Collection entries
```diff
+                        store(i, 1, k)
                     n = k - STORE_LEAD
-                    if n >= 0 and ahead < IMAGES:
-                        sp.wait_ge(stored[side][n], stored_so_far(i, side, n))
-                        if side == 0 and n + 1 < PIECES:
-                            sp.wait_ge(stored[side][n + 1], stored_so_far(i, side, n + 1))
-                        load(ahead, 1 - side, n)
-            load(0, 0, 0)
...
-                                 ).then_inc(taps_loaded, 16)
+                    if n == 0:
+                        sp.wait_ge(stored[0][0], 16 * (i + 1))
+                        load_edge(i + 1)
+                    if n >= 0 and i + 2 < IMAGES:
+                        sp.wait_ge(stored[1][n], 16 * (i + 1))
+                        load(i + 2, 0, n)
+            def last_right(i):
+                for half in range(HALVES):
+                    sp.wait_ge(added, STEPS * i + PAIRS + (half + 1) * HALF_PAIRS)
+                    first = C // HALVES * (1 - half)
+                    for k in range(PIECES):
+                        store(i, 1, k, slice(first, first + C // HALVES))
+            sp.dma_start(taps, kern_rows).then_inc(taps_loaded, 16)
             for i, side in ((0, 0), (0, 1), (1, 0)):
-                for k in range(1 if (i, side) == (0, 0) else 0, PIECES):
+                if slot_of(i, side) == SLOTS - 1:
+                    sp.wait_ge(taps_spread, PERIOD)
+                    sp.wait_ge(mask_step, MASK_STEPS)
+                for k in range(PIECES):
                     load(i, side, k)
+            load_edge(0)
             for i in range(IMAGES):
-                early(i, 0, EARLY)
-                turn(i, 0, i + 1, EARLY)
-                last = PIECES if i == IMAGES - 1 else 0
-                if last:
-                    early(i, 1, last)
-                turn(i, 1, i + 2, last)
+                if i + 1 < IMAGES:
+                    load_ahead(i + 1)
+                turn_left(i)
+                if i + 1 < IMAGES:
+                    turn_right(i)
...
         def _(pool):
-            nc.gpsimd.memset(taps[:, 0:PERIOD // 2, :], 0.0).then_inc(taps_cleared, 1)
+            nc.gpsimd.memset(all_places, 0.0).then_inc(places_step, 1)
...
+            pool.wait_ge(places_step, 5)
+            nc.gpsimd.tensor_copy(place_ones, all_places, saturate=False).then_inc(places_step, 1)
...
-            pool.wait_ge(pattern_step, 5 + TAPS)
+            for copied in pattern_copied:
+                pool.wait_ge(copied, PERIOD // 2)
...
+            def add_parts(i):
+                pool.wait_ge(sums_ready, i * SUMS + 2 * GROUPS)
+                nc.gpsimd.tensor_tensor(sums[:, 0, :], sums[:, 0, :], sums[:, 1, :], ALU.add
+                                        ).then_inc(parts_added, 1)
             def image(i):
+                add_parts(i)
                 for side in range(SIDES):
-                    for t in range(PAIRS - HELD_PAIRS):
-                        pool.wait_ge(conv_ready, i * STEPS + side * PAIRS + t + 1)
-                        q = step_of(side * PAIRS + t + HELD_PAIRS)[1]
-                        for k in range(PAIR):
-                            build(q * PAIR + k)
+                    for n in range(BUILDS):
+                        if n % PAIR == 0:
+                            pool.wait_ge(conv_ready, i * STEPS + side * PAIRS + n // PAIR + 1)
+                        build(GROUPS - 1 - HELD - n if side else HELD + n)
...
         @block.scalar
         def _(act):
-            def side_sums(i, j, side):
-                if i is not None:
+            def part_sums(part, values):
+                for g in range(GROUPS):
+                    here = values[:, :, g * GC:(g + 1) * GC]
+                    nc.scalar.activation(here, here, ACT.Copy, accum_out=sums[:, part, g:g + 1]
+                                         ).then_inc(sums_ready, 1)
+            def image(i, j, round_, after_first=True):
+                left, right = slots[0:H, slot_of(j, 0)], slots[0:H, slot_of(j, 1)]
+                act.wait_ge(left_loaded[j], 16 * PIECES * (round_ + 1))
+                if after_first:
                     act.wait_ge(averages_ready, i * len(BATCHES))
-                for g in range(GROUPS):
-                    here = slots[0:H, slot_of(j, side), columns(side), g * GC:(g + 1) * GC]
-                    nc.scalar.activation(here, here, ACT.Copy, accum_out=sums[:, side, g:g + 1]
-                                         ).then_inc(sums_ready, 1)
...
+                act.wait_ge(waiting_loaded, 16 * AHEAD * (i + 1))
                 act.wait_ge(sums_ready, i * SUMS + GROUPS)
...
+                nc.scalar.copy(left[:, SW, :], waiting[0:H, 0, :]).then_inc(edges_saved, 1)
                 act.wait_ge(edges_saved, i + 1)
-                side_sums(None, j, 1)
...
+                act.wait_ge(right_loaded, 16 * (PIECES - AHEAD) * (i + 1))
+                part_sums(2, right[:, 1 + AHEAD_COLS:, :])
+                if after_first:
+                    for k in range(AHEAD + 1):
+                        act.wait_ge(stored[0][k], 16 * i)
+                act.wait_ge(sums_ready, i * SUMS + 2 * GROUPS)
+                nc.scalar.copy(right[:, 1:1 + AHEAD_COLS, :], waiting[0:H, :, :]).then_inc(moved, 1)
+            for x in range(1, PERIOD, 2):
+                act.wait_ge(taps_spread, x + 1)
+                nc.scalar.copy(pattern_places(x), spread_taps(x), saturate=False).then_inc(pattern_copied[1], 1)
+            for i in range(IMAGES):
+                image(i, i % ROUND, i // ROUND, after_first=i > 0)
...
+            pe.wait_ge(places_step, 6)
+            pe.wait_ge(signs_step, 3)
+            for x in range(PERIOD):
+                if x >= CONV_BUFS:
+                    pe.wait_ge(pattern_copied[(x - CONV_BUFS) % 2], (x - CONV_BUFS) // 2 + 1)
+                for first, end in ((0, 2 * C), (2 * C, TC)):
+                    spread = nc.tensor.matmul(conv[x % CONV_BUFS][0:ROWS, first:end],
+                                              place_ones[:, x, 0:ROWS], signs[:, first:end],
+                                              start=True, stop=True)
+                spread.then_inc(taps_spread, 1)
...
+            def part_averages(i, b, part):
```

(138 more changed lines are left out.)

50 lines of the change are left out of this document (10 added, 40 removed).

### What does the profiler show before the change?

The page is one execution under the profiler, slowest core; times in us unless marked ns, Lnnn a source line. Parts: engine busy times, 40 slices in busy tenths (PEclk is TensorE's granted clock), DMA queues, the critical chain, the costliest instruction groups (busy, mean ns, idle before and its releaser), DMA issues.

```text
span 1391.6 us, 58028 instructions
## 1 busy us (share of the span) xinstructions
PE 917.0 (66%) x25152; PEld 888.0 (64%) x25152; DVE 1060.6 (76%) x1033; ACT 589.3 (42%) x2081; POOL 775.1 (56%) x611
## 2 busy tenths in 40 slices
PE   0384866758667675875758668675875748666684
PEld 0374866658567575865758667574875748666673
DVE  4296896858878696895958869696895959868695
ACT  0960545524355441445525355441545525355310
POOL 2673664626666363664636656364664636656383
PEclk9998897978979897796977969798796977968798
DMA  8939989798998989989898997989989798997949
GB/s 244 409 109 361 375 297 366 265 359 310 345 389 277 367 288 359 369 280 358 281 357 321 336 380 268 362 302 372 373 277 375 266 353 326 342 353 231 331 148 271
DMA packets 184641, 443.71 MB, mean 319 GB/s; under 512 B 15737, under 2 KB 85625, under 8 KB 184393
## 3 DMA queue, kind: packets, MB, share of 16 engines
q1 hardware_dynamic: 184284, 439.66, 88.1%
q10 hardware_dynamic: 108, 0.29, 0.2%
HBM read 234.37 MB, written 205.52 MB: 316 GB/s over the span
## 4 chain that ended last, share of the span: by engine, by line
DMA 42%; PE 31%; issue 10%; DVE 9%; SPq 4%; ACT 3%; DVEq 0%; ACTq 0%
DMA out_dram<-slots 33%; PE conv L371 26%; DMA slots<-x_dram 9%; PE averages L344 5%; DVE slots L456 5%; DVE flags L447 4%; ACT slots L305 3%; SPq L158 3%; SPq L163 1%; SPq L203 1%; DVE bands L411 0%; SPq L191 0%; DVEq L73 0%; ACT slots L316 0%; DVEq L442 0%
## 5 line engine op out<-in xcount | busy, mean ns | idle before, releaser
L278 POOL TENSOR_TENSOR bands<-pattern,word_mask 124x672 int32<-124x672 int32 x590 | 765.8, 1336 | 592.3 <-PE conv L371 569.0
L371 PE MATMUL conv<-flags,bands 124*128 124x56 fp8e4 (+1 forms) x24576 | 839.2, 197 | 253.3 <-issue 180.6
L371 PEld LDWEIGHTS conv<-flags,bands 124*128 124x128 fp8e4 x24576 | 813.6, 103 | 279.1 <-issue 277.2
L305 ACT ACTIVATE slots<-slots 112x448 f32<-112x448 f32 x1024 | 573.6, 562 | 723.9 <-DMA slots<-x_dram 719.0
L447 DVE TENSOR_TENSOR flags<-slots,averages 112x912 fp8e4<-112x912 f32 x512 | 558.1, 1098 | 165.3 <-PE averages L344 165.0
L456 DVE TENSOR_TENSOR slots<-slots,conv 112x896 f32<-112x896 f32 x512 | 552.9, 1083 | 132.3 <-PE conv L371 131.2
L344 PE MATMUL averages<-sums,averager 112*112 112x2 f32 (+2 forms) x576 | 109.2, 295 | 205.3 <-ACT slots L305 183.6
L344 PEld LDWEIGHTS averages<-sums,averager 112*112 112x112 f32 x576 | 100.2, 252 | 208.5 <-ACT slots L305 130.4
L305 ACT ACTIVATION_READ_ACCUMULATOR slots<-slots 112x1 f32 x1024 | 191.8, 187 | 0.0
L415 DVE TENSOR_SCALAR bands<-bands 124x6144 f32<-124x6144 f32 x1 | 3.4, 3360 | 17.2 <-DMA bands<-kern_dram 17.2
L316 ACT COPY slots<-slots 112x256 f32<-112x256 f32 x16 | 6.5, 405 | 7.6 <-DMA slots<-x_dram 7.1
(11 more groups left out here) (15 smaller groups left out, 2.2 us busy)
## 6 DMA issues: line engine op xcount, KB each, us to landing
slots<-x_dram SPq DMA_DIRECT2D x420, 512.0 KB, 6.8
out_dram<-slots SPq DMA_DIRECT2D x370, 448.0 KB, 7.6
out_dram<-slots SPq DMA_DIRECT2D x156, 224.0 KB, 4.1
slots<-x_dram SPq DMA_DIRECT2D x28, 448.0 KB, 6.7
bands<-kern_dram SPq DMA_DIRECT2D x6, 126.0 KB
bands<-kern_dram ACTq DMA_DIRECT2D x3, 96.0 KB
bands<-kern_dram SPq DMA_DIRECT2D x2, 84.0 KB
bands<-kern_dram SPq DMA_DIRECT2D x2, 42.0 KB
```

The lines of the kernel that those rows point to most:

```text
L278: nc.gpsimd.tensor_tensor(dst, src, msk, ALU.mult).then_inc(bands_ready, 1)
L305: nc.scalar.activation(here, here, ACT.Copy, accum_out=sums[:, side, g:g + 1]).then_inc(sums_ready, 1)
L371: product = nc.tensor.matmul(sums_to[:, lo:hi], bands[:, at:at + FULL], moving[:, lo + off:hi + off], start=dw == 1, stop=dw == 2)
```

* Description of the task *
Show the lines of the entries that include the string "under", copying each in full.

* Written solution *
The page is one execution under the profiler, slowest core; times in us unless marked ns, Lnnn a source line. Parts: engine busy times, 40 slices in busy tenths (PEclk is TensorE's granted clock), DMA queues, the critical chain, the costliest instruction groups (busy, mean ns, idle before and its releaser), DMA issues.
DMA packets 184641, 443.71 MB, mean 319 GB/s; under 512 B 15737, under 2 KB 85625, under 8 KB 184393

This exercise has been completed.